Nicolas Mitric

Son site internet

interview réalisée en 2006

Bibliographie:

- Anatole et compagnie
- Arkeod
- Kookaburra
- Kookaburra Universe
- Tessa agent intergalactique
- Verseau
- La Voie du silence


Quel métier voulais-tu faire lorsque tu étais enfant ?

(rire ) Je voulais être paléontologue. Quand j'étais petit, j'avais des cartes illustrées de dinosaures que j'échangeais avec mes camarades. Je connaissais leurs noms par coeur. Sinon, les dessins sur les cartes m'attiraient mais je n'avais pas encore l'idée de faire de la B.D.
Par la suite, on m'a orienté vers l'architecture, mais je me suis finalement retrouvé dans la menuiserie ( sourire )...
J'ai perdu du temps.

Qu'est ce qui t'as motivé a faire de la B.D.?

J'ai donc débuté par des études de menuiserie.

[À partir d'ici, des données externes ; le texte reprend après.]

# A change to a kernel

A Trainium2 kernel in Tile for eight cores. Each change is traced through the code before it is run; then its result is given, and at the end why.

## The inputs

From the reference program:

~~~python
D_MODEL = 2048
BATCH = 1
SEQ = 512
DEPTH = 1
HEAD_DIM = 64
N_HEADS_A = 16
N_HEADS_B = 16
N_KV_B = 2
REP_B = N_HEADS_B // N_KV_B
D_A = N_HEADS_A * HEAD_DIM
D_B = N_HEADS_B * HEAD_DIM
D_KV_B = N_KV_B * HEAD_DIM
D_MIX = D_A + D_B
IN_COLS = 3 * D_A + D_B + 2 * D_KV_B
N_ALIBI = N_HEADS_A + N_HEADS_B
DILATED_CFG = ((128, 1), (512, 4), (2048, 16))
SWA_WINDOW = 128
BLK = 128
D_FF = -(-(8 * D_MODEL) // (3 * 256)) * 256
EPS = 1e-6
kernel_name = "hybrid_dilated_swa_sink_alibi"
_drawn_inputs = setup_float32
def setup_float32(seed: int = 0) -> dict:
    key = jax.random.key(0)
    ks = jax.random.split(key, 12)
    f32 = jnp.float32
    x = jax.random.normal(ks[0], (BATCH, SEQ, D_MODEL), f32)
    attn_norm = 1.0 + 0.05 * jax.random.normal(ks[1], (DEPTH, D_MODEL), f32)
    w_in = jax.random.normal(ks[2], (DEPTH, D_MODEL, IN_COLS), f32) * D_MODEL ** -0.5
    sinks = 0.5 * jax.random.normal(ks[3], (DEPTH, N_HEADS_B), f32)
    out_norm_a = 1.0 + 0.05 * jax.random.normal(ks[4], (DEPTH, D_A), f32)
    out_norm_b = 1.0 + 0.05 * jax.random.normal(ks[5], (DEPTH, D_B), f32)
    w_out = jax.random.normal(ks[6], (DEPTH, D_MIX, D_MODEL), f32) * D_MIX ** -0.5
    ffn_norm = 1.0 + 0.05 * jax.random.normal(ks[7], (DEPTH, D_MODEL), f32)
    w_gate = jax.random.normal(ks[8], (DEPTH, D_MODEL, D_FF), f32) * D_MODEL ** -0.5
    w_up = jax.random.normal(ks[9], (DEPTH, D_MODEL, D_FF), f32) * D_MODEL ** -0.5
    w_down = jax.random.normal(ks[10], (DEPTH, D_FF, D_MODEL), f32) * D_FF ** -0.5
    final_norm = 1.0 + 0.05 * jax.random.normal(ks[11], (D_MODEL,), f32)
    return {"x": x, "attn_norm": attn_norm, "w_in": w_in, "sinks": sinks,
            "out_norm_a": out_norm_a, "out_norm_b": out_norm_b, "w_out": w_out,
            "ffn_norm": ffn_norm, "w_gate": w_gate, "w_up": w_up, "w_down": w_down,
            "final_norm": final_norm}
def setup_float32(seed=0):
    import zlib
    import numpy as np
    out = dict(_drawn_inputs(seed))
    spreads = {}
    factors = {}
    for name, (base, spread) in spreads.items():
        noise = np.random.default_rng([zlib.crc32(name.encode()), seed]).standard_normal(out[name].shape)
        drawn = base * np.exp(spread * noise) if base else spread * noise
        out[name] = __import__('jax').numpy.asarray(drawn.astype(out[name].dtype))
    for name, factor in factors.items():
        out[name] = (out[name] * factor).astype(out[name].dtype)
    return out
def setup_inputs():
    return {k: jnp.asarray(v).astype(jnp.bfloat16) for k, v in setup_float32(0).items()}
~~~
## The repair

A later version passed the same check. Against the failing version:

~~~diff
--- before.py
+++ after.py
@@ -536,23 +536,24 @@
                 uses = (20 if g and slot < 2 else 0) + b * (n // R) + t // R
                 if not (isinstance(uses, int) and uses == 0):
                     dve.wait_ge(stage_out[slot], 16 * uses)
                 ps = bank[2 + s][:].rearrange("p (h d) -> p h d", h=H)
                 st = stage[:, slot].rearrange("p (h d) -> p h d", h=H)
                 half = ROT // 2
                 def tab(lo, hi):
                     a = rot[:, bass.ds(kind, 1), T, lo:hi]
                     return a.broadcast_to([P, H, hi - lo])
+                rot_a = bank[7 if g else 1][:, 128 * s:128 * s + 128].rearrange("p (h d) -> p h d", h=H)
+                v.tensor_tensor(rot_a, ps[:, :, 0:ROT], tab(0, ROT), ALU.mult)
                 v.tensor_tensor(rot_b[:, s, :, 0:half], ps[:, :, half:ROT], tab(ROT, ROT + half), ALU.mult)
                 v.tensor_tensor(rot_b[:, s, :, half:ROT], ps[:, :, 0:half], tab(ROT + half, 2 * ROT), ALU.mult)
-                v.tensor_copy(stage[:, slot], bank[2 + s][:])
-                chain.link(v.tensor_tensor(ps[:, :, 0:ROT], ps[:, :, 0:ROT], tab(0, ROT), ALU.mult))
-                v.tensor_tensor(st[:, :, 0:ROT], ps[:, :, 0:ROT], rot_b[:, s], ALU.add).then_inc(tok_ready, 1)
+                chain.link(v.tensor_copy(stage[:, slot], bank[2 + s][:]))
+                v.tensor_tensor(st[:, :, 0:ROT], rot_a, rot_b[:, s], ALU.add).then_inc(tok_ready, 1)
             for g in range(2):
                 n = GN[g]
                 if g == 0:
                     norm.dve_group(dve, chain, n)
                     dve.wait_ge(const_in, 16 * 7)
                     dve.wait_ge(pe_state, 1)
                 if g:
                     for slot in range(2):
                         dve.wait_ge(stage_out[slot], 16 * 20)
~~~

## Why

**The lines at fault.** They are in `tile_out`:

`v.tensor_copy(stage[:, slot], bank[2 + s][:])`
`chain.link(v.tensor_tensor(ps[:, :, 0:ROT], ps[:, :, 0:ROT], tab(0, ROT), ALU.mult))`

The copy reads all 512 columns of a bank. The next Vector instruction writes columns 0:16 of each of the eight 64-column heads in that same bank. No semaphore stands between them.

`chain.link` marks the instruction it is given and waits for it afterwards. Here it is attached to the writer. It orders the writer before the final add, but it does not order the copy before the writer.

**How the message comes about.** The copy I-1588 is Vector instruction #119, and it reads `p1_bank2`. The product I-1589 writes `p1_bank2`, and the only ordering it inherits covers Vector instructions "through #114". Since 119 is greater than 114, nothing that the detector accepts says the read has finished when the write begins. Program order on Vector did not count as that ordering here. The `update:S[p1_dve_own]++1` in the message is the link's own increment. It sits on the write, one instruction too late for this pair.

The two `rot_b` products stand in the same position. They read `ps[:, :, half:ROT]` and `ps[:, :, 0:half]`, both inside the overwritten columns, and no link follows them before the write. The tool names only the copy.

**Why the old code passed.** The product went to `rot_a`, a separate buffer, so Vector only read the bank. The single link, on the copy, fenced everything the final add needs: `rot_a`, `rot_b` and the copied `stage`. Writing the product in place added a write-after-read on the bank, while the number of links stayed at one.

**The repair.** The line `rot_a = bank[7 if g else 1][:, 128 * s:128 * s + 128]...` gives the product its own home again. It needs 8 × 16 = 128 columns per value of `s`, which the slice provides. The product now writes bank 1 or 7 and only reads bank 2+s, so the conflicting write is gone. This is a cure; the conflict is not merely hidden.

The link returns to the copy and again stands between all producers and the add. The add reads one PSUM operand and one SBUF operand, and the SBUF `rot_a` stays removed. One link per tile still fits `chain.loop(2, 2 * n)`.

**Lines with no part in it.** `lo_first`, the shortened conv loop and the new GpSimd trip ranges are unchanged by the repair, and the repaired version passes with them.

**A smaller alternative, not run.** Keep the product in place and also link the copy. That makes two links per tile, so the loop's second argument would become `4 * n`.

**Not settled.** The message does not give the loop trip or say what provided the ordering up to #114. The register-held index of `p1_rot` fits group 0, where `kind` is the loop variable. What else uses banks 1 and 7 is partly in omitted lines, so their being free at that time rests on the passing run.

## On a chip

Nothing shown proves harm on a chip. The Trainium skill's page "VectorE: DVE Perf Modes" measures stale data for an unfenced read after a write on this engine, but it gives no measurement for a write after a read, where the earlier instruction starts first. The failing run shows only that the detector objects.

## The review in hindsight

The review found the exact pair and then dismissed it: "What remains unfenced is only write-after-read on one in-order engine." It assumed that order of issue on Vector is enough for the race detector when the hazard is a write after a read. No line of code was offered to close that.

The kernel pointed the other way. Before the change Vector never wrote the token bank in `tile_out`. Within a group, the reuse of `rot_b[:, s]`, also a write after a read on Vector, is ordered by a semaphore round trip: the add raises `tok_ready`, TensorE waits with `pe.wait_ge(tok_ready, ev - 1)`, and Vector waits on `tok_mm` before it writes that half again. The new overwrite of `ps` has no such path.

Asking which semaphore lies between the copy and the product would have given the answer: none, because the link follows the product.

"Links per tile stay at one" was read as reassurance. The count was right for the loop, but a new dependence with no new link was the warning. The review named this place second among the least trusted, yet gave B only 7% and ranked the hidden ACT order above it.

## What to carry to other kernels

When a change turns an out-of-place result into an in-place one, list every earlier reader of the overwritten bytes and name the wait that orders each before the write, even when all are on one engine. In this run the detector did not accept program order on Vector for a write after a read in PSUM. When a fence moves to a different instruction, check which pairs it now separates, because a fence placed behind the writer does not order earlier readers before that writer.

J'ai fait des stages mais j'ai jamais pratiqué. Ensuite, je me suis aperçus que j'aimais bien dessiner.
Les années 80, c'était l'ère de la pub : je voulais être illustrateur de pub. J'ai tenté des concours que je n'ai pas eu. Le domaine de la publicité commençait à décliner, j'ai donc cherché à m'orienter vers autre chose mais en restant dans le domaine de la création. Je me suis inscrit dans une école de Design – après en avoir réussi le concours d'entrée. Je ne suis pas allé jusqu'au diplôme mais j'ai trouvé du boulot entre temps.

Et ensuite?

Je me suis vite rendu compte que la marge de création était restreinte car il y avait des codes à respecter. En parallèle au boulot, j'ai donc essayé de trouver une zone de liberté créative.
J'ai commencé à écrire les base du scénario de mon premier album, Archéod. Pour les dessins, j'ai demandé à un pote de promo, Bruno Vieillard ( ndr-dessinateur de la série « Coeur de Royaume » chez Soleil ) de s'en charger. Lui, il avait la culture de la planche B.D., car il en faisait depuis qu'il était enfant. Hélas, il avait un style plus humoristique que réaliste, ce qui ne collait pas pour Archéod. En plus, il ne se sentait pas l'envie d'aller plus loin.
J'ai donc dû me charger de l'intégralité de la réalisation, scénario et dessin. Pourtant, à la base, je pensais plus raconter des histoires que dessiner.
J'ai mis quatre ans avant de signer car je devais apprendre les codes. Je ne connaissais personne dans le monde de la BD qui puisse me conseiller. J'encrai à la plume sur du bristol... Je travaillais sans aucune base, en utilisant du matériel inadapté... Et en plus je continuais à bosser en tant que graphiste pour pouvoir manger.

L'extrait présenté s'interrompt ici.